Putin is stuck between the political need to deliver a new victory to the hyper-agitated “patriotic” camp, which continues to spin the vicious propaganda campaign, and the economic imperative to prevent an implosion similar to the one that determined the collapse of the Soviet Union not quite 25 years ago. He would have probably opted for a wise strategy of doing nothing, but every attempt to assess the year’s gains and losses since he made a determined effort to prevail over the Ukrainian EuroMaidan brings a disappointingly negative outcome (Slon.ru, November 21). The spike of enthusiasm over the spectacular annexation of Crimea cannot be sustained, whereas the irritation over the deteriorating quality of life, exemplified by the fetid smog that has covered Moscow in the last couple of weeks, is set to grow (Gazeta.ru, November 21). Putin needs to shift public attention toward exaggerated security threats, but Moscow’s officially stated demand for rock-solid guarantees of Ukraine’s non-accession to NATO is not going to receive even a politely ambivalent response (Vedomosti, November 20).

The greatest setback in Putin’s proactive maneuvering amid the Ukraine crisis is probably the profound alienation from Europe, which—against his expectations—has not succumbed to the usual bitter quarrels but mostly found determination to stand united against his blatant blackmail. Germany has provided mature leadership in forging this common front, and Chancellor Angela Merkel wasted more hours in fruitless conversations with Putin than all her other peers put together.

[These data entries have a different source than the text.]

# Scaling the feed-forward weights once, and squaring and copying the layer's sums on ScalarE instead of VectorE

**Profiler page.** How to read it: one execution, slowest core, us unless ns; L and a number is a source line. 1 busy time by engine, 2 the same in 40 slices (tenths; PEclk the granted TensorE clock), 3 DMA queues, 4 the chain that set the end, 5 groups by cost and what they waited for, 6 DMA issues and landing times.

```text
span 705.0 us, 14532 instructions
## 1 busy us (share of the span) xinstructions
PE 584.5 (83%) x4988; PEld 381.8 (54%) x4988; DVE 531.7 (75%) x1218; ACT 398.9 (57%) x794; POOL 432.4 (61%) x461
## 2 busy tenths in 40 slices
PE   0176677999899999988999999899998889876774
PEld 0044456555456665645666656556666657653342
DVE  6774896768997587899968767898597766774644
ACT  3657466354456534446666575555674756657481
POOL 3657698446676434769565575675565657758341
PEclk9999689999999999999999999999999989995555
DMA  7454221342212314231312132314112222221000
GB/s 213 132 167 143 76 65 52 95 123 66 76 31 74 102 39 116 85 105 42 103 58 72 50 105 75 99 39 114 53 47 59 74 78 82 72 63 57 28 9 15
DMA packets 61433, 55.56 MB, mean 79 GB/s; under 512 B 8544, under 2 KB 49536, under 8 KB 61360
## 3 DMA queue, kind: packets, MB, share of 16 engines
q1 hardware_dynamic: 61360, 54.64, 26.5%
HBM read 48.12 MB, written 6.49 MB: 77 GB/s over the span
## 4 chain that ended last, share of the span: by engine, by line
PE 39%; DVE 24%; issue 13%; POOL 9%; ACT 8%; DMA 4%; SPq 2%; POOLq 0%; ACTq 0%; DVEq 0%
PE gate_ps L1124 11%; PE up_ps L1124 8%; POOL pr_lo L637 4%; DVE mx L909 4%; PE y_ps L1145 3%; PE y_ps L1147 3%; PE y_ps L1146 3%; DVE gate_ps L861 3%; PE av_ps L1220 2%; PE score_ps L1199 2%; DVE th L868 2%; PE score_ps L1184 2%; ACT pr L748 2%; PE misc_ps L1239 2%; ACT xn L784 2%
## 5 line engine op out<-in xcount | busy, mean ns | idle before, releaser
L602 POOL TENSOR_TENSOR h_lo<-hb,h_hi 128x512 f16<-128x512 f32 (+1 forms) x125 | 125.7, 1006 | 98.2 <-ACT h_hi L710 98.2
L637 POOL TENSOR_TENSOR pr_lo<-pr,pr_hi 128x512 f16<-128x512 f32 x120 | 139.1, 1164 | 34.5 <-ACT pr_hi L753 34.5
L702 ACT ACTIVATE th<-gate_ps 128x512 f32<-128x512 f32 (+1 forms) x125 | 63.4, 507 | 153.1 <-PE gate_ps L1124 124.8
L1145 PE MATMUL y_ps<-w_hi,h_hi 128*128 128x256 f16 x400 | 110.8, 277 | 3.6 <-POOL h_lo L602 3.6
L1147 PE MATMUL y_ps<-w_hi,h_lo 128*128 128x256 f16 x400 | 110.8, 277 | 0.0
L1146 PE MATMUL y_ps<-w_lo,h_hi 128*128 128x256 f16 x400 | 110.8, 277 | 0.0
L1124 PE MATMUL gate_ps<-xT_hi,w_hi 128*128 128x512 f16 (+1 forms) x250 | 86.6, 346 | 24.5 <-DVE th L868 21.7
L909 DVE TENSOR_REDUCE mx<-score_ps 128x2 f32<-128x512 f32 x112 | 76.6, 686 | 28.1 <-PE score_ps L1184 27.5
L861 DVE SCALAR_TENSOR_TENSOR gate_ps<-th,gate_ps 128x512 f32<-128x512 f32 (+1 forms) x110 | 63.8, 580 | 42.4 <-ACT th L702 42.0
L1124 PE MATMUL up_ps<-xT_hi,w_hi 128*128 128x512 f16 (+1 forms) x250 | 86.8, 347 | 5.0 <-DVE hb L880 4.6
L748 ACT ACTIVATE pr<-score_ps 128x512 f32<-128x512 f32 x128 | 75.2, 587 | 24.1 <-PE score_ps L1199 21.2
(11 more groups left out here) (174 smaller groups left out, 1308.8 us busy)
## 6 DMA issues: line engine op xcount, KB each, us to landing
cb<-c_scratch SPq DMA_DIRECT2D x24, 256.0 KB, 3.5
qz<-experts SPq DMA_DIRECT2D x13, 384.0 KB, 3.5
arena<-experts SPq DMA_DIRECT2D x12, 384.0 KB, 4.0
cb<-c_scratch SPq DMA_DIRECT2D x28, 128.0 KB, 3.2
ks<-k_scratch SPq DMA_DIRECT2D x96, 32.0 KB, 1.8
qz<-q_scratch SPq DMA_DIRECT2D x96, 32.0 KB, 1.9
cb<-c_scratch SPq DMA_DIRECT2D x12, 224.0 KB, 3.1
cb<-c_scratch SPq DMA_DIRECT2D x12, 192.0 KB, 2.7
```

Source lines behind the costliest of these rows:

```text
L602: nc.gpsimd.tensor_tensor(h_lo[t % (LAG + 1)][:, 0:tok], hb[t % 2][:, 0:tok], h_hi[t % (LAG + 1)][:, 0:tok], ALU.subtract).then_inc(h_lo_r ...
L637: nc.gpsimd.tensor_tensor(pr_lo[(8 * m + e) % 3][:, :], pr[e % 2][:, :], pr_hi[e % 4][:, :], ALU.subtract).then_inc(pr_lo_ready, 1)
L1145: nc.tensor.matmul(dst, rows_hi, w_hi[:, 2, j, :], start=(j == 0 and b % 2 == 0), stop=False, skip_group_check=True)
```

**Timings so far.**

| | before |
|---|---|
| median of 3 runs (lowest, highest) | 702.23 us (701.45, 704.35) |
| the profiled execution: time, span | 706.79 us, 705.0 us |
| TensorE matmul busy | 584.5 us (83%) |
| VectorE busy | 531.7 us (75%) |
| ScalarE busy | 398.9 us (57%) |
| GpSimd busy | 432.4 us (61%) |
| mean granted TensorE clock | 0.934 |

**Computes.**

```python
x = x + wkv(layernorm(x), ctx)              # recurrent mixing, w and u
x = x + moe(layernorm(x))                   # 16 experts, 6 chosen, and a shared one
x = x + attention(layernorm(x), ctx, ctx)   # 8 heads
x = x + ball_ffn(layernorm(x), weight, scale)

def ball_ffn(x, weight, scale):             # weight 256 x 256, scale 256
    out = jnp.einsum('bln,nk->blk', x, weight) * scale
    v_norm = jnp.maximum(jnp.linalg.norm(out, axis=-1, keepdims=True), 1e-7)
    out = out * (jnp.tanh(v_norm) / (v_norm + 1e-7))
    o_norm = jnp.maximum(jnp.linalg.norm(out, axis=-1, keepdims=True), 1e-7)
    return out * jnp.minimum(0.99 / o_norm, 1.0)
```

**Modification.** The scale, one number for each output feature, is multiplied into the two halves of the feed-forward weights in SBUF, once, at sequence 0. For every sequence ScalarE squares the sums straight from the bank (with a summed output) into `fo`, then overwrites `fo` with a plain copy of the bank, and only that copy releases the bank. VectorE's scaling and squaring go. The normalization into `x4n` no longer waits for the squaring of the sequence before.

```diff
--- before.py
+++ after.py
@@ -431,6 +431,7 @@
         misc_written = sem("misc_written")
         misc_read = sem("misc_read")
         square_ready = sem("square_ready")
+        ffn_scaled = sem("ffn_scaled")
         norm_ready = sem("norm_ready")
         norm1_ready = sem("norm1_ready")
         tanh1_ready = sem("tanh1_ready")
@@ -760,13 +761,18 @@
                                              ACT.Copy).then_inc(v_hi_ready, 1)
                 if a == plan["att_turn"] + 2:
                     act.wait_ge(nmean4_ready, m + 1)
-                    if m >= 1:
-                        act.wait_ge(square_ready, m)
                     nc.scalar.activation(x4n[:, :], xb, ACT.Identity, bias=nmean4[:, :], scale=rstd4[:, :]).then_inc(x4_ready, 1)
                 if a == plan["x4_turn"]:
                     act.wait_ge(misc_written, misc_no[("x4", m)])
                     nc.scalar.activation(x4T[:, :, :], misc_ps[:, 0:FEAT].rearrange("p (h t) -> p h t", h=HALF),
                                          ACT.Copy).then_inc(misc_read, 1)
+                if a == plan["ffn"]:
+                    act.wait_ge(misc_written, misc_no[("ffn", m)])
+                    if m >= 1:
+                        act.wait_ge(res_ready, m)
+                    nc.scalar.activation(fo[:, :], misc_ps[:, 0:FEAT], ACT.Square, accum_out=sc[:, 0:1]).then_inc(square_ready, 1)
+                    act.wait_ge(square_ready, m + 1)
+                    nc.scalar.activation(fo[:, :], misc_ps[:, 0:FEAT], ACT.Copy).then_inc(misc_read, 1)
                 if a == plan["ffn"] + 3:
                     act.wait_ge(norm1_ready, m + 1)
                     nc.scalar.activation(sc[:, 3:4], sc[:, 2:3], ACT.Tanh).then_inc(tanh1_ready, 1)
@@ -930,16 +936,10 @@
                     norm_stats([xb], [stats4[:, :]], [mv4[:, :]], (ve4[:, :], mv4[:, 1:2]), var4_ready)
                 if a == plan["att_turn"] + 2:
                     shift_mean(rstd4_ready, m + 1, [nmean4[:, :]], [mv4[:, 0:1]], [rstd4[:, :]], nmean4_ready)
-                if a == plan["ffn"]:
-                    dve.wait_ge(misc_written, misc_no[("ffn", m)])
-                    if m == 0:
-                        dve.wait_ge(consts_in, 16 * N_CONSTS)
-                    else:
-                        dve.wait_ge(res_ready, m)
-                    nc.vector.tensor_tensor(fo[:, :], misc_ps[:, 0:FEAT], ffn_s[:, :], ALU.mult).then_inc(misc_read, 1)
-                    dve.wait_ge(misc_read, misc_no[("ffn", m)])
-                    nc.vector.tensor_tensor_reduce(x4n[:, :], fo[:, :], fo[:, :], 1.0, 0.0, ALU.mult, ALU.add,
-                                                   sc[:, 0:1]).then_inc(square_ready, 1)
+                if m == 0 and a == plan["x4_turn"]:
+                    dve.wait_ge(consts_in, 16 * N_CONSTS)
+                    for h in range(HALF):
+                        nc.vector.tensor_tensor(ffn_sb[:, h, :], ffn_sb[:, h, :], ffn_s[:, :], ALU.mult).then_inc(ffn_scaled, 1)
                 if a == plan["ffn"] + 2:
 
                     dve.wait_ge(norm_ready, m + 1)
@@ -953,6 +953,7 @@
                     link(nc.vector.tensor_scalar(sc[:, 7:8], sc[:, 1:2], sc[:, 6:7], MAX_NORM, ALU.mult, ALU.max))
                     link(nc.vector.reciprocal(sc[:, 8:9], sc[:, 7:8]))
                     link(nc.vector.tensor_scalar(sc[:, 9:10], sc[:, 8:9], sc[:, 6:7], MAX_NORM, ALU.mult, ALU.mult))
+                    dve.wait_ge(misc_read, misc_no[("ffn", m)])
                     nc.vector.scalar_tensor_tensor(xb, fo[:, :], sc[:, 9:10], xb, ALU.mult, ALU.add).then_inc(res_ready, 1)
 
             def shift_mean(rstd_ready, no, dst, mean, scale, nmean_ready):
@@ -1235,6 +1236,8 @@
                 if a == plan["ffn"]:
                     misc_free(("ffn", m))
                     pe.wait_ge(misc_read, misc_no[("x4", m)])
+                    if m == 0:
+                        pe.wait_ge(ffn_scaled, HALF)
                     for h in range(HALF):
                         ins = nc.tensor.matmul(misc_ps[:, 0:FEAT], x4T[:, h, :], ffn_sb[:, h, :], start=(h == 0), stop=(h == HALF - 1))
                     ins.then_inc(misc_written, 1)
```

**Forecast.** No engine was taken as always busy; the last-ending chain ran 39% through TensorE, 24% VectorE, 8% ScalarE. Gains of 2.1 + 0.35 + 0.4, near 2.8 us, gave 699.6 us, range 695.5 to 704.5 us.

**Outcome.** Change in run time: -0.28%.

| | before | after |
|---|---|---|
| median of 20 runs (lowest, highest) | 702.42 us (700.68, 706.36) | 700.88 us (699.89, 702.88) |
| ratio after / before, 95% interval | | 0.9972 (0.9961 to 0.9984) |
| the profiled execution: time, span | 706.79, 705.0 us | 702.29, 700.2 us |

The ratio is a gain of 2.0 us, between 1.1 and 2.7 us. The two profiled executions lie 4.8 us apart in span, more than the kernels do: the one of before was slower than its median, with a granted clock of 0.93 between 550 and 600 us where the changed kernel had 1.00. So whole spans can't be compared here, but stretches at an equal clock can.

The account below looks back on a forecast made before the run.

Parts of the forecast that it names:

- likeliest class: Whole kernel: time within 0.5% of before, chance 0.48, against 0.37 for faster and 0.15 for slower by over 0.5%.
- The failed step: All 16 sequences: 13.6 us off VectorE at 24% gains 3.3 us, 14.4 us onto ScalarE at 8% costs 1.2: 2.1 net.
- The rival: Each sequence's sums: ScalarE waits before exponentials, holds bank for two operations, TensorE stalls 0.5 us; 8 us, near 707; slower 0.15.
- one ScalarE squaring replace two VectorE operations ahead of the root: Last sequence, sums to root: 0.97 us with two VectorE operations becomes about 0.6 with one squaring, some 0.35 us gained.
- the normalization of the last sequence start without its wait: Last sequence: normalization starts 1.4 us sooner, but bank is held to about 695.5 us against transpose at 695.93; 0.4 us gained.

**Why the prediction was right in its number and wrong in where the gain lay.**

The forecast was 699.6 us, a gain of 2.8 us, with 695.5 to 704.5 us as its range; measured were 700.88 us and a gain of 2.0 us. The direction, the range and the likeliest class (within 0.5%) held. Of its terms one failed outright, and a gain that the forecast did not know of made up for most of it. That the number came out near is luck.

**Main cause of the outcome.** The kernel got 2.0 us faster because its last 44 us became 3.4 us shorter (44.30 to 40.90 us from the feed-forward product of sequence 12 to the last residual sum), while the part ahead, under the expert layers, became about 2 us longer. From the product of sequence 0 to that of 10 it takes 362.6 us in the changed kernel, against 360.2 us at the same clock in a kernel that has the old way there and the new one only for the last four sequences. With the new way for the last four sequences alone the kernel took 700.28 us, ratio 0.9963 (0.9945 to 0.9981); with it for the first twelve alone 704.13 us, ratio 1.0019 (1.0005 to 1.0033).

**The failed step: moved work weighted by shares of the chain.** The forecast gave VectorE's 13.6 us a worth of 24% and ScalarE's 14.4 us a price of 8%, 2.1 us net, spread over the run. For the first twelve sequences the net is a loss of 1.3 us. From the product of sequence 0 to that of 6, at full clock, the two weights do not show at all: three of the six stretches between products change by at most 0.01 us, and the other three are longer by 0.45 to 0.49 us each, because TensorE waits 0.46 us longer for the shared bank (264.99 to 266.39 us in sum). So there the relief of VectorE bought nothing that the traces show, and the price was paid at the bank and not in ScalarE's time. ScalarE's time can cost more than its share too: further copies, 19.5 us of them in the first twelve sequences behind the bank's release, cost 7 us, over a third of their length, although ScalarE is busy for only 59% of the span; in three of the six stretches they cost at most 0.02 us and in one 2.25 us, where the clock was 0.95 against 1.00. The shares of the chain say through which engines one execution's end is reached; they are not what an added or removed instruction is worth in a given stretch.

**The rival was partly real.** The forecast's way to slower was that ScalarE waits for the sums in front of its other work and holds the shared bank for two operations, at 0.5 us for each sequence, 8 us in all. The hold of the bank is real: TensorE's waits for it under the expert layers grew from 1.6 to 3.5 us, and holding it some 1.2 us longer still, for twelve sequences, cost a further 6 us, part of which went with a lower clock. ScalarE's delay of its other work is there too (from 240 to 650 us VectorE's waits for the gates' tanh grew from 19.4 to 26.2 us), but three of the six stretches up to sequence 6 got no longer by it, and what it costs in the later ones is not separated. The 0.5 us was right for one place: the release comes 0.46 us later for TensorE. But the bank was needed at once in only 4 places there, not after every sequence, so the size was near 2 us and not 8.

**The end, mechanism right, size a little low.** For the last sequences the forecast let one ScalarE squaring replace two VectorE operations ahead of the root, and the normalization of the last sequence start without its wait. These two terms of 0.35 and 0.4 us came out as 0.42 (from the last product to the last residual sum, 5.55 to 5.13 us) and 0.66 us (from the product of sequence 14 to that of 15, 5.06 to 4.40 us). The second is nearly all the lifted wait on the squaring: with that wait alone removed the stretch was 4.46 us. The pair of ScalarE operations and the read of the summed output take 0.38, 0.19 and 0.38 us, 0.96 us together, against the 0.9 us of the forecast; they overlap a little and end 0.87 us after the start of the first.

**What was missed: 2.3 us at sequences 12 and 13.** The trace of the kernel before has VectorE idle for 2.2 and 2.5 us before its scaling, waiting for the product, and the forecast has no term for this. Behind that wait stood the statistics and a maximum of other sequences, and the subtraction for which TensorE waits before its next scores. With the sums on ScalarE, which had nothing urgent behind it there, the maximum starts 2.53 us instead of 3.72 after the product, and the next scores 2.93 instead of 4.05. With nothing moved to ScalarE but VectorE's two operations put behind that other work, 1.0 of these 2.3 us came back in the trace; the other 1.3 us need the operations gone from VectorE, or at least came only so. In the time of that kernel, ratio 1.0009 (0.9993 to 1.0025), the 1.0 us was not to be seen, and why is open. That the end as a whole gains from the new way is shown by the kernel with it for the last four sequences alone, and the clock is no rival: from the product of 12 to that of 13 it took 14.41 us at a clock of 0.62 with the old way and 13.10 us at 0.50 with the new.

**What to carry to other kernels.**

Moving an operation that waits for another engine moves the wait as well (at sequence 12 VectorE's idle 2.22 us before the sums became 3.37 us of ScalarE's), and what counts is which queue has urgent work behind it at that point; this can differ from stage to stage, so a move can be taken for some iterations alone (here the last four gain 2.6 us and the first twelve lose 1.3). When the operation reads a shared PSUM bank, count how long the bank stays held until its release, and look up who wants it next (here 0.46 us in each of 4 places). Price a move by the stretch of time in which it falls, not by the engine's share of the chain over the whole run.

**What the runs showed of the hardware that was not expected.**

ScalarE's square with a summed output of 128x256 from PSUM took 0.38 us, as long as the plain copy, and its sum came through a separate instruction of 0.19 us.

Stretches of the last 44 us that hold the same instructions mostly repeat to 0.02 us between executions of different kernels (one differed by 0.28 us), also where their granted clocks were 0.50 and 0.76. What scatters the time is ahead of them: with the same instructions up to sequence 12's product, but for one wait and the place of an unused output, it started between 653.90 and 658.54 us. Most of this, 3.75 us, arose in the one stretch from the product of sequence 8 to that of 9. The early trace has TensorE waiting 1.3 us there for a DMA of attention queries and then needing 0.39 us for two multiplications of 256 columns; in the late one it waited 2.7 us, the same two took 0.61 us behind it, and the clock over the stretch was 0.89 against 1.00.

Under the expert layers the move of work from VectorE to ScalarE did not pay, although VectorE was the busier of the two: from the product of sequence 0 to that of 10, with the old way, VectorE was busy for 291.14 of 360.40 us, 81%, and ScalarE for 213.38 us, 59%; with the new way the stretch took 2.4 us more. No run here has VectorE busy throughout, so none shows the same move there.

However, the long face-to-face meeting with the Russian president at the G20 Brisbane summit apparently exhausted her patience (Novaya Gazeta, November 18). German Foreign Minister Frank-Walter Steinmeier traveled to Moscow last week and had a late-evening meeting with Putin, but the only result was the cancellation of the traditional dialogue meeting of the St. Petersburg forum (Gazeta.ru, November 22). This firm rejection has probably hurt Putin more than the sharp affront from Lithuania’s President Dalia Grybauskaite, who called Russia a “terrorist state” (Moskovsky Komsomolets, November 21).

Both Russia and Ukraine have travelled far during the year since the EuroMaidan exploded, and if the latter is united as never before around the effort to assert its European identity, the former is sleep-walking to yet another state failure, intoxicated by the fumes of its jingoist policies. Putin seeks to achieve new stability in the midst of the “hybrid war” of his own making, but his seemingly solid domestic support is just a thin crust on shifting social sands eroded by economic misfortunes. He tries to deter the hostile West from exploiting this weakness by using military and even nuclear brinksmanship, but this requires steely precision—and he is constantly irked by the lack of respect to his petulant persona. He cannot slow Russia’s sinking into recession, so he has to stop Ukraine’s recovery from the near disastrous encounter with the specter called “Novorossiya.” Every day in the current pause brings him new setbacks and insults, and every Rubicon he has crossed granted him a moment of triumph before delivering Russia deeper into the hole of a losing confrontation. He is now set to savor another bold move but may be worried that it could be his last one.